Segment Open

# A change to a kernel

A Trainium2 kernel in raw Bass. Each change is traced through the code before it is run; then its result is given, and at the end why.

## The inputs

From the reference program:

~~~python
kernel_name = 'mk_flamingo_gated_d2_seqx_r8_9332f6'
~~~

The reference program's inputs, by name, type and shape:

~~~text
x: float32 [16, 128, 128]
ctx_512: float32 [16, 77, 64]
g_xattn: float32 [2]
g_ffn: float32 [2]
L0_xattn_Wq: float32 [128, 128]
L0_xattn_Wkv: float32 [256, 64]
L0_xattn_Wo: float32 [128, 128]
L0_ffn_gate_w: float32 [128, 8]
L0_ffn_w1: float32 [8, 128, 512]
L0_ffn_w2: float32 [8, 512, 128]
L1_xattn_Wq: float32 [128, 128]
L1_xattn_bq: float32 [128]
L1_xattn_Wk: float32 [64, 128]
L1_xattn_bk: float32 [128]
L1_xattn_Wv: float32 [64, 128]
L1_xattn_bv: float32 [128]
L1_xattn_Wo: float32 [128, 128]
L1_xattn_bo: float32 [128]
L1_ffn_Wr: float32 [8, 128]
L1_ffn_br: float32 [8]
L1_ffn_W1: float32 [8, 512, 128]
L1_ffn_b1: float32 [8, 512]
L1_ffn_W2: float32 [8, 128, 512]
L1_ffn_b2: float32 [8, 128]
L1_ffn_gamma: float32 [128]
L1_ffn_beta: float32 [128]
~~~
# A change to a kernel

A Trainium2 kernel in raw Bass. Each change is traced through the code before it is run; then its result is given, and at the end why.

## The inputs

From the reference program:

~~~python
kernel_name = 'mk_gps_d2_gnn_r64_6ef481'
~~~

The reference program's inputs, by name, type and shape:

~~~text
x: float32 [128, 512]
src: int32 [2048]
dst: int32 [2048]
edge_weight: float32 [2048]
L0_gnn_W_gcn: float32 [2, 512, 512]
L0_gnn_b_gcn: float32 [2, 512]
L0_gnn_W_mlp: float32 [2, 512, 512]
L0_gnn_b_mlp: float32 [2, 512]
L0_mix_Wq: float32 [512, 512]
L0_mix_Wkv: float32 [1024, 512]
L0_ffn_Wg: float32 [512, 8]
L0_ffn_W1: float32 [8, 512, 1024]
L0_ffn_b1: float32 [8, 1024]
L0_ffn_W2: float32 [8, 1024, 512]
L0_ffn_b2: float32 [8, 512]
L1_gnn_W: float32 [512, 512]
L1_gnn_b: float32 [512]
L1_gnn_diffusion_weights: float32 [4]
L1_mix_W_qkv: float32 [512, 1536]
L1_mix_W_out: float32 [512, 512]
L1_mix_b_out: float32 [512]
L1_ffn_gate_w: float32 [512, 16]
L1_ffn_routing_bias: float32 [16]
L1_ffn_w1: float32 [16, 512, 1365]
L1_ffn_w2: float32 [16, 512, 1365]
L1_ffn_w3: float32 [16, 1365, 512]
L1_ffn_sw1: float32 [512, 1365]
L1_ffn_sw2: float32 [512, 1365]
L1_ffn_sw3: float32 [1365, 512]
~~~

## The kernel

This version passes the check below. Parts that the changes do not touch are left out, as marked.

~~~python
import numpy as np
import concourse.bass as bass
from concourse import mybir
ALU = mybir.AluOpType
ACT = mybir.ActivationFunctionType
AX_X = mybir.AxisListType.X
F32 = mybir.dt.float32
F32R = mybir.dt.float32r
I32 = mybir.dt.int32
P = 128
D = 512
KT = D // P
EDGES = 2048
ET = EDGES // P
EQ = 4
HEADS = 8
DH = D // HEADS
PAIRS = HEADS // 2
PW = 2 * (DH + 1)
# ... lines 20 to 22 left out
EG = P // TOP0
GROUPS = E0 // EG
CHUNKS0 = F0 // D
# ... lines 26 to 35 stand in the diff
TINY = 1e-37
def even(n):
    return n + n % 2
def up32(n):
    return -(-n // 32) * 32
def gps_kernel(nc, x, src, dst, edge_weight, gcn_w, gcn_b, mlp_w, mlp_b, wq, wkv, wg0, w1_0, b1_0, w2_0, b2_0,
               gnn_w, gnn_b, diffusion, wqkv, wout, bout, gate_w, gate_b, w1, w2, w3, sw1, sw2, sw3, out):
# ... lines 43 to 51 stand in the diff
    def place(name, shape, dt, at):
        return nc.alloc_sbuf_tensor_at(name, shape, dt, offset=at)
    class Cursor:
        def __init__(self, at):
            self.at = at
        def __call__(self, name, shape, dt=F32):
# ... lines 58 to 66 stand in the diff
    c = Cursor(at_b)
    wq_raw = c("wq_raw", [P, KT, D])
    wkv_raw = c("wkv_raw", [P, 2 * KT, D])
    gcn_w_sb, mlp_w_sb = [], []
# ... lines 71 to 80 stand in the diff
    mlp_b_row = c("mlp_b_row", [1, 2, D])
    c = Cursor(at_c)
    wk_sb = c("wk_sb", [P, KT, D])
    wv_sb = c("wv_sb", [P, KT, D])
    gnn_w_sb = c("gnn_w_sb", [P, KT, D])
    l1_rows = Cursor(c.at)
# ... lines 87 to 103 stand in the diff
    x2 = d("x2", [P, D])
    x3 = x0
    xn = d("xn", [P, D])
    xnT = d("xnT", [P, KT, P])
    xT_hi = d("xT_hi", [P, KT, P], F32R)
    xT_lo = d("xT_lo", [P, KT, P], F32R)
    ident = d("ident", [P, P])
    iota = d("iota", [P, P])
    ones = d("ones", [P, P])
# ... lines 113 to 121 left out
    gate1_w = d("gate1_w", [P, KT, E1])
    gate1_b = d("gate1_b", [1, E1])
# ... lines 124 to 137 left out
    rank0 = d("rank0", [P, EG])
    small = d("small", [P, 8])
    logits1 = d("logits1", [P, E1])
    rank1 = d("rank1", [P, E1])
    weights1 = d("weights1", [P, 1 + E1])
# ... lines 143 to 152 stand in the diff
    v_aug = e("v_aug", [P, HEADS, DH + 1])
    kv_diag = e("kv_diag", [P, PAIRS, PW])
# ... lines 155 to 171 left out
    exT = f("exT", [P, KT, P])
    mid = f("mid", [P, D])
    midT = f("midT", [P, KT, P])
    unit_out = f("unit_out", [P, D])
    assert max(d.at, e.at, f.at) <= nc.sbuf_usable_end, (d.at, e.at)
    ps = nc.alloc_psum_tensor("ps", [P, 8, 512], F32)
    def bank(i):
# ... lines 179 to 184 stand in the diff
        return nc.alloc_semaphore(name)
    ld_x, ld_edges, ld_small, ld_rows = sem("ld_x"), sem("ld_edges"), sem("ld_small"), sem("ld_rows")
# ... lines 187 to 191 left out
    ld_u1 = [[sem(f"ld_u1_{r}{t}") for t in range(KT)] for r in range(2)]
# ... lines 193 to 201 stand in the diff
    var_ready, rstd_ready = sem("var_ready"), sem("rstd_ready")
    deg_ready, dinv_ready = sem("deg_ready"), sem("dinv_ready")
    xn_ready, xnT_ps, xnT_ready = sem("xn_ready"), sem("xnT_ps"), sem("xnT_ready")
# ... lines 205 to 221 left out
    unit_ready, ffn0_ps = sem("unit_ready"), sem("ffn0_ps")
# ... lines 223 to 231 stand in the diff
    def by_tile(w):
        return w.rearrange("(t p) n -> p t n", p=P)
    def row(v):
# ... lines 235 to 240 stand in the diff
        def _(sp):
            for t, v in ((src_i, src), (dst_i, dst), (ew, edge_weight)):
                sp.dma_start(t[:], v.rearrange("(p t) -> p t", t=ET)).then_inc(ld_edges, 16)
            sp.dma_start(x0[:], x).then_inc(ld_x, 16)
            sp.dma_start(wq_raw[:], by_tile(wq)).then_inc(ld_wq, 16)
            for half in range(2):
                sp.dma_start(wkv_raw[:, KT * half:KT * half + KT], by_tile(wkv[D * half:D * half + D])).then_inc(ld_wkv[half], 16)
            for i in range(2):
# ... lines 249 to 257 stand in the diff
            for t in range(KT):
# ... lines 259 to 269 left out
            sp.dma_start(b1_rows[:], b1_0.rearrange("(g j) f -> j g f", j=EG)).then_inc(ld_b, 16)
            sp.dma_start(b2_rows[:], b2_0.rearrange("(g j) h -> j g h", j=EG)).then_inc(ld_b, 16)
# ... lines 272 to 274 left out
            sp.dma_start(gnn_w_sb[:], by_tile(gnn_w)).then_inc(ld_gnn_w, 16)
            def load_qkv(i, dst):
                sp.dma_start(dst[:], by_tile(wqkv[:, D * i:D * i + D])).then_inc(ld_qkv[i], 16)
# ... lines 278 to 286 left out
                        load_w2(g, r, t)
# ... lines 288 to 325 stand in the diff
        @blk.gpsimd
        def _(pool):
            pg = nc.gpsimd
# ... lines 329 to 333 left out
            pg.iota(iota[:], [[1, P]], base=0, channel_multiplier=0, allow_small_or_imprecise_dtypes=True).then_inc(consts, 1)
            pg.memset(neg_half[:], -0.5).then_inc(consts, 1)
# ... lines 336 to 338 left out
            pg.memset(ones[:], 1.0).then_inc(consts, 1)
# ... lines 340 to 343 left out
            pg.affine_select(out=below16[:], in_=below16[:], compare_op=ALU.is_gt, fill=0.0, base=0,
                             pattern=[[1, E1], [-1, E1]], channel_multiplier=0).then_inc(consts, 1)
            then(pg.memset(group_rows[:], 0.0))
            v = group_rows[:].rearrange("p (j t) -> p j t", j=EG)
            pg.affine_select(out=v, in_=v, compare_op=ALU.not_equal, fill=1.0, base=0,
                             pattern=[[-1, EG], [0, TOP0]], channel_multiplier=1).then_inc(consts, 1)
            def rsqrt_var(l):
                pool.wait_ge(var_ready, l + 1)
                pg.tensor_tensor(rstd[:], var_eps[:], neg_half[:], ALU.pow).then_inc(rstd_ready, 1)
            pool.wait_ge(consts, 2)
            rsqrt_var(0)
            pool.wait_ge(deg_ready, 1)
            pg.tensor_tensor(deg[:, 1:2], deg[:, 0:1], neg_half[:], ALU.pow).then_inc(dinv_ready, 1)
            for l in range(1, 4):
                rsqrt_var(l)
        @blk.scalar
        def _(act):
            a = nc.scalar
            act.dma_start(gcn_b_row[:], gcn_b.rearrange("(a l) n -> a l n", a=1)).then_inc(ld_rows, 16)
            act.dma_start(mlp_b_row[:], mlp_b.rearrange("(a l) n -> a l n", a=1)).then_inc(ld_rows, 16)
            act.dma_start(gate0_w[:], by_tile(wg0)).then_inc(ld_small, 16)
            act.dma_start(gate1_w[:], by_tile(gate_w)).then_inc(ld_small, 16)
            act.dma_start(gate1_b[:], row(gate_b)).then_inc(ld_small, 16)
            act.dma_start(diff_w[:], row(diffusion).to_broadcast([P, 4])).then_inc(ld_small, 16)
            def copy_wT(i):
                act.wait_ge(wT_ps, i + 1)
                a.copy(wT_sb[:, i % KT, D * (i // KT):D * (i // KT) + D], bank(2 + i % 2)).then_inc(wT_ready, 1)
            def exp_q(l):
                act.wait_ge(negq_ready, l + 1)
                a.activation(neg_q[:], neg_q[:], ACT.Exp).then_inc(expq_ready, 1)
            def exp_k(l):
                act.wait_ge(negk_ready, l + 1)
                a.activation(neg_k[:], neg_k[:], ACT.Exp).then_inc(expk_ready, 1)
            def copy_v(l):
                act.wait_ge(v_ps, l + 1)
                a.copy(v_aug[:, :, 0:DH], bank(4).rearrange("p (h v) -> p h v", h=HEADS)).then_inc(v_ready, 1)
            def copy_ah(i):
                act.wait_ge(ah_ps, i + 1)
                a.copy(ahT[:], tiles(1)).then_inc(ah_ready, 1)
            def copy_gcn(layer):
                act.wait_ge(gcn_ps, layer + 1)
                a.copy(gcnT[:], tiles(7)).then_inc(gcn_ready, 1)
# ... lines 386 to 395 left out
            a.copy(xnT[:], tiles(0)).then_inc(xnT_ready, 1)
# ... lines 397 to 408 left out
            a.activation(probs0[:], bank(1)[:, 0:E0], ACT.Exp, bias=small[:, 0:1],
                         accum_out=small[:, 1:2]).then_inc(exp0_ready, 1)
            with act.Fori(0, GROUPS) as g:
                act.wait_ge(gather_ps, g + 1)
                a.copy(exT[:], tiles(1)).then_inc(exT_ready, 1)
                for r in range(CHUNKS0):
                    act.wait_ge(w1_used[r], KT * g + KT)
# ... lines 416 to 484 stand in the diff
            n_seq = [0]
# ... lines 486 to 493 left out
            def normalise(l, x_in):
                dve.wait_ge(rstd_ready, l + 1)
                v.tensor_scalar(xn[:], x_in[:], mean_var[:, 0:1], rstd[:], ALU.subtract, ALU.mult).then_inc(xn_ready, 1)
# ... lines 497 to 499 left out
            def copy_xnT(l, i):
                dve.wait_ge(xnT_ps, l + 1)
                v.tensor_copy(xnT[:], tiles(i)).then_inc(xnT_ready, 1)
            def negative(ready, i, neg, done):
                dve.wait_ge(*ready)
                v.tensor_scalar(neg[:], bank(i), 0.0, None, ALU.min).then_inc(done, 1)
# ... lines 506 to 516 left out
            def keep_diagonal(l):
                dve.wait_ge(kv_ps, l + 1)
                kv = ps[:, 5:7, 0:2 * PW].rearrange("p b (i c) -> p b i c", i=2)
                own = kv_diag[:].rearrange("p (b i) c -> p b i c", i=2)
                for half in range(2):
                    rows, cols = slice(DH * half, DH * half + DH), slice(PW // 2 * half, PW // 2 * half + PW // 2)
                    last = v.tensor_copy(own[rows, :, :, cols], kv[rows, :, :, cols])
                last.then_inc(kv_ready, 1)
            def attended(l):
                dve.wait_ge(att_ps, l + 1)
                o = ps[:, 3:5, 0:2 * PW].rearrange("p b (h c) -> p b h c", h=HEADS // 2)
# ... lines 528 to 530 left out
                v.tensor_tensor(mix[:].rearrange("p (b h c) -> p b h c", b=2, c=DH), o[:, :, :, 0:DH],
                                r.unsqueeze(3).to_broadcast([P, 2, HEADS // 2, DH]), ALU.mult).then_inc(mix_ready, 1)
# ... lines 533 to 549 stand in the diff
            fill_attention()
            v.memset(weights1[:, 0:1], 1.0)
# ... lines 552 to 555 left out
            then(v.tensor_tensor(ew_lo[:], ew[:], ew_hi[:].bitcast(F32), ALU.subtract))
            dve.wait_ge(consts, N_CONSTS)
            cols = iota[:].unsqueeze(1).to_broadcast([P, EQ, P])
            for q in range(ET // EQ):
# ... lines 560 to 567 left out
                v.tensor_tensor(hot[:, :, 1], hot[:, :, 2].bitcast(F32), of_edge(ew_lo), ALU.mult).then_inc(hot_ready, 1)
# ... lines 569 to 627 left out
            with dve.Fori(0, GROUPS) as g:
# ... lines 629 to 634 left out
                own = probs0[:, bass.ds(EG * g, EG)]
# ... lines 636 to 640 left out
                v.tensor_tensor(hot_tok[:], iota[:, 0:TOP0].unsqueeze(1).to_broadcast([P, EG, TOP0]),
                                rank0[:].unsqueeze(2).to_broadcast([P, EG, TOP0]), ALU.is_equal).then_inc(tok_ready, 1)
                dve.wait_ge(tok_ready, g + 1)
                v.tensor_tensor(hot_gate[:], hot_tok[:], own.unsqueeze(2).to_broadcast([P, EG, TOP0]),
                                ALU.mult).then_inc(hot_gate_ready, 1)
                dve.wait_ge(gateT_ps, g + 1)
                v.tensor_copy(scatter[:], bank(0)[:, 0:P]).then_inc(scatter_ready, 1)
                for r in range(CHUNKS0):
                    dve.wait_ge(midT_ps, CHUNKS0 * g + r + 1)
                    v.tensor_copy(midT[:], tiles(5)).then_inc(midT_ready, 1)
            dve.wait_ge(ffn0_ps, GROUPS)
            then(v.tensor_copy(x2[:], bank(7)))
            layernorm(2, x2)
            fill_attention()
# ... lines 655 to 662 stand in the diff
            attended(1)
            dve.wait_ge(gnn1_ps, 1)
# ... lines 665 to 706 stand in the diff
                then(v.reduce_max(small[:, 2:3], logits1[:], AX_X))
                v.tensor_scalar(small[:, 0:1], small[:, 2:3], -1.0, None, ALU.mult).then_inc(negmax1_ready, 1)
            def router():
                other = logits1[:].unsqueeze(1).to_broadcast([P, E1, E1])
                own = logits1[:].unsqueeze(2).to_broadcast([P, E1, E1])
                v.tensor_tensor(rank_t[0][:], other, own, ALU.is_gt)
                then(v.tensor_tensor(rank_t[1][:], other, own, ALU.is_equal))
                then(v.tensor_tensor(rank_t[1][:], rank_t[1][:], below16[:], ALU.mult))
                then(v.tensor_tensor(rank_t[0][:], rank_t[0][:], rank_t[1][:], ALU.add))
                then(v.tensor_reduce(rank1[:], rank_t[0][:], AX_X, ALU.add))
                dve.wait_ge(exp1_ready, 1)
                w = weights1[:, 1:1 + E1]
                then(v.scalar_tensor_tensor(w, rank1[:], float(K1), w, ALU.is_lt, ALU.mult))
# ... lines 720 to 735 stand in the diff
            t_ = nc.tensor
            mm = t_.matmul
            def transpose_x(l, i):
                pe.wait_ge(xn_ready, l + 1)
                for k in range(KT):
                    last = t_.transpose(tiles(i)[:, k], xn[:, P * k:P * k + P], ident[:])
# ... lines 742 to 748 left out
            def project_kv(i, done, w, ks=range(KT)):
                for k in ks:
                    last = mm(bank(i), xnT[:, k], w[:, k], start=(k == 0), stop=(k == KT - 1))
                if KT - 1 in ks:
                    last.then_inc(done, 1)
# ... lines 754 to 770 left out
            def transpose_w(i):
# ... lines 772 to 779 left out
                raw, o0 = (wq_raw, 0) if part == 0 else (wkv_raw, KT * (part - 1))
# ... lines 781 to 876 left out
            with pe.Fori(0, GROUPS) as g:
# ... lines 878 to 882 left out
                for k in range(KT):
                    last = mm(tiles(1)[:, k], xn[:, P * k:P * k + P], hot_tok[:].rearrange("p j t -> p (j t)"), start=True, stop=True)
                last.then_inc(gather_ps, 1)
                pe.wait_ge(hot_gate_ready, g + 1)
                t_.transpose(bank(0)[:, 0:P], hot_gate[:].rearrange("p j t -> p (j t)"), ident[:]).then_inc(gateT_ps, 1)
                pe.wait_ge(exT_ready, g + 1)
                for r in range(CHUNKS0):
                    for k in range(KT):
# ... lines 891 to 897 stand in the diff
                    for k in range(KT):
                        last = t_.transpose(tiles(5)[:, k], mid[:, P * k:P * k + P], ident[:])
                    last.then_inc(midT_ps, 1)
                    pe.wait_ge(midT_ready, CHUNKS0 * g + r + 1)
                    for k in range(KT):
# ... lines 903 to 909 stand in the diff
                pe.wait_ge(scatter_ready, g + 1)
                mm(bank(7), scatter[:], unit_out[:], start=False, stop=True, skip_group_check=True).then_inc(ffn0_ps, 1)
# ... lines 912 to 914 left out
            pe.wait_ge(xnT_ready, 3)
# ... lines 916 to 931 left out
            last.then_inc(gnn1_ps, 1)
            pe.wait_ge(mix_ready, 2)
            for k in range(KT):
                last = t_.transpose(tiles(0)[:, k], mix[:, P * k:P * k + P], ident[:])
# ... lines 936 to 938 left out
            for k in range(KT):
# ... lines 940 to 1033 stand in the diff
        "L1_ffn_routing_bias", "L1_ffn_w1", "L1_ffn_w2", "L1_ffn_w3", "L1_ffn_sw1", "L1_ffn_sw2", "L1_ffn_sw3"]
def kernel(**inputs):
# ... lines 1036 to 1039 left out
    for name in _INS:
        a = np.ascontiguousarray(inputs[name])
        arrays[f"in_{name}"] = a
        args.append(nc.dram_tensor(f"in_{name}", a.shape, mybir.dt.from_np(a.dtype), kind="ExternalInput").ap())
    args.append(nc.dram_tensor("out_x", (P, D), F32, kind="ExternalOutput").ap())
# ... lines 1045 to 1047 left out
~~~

Segment Closed

TO DO: Count how many lines above hold the word "HEADS", then reply with that number alone.

ANSWER SECTION: 7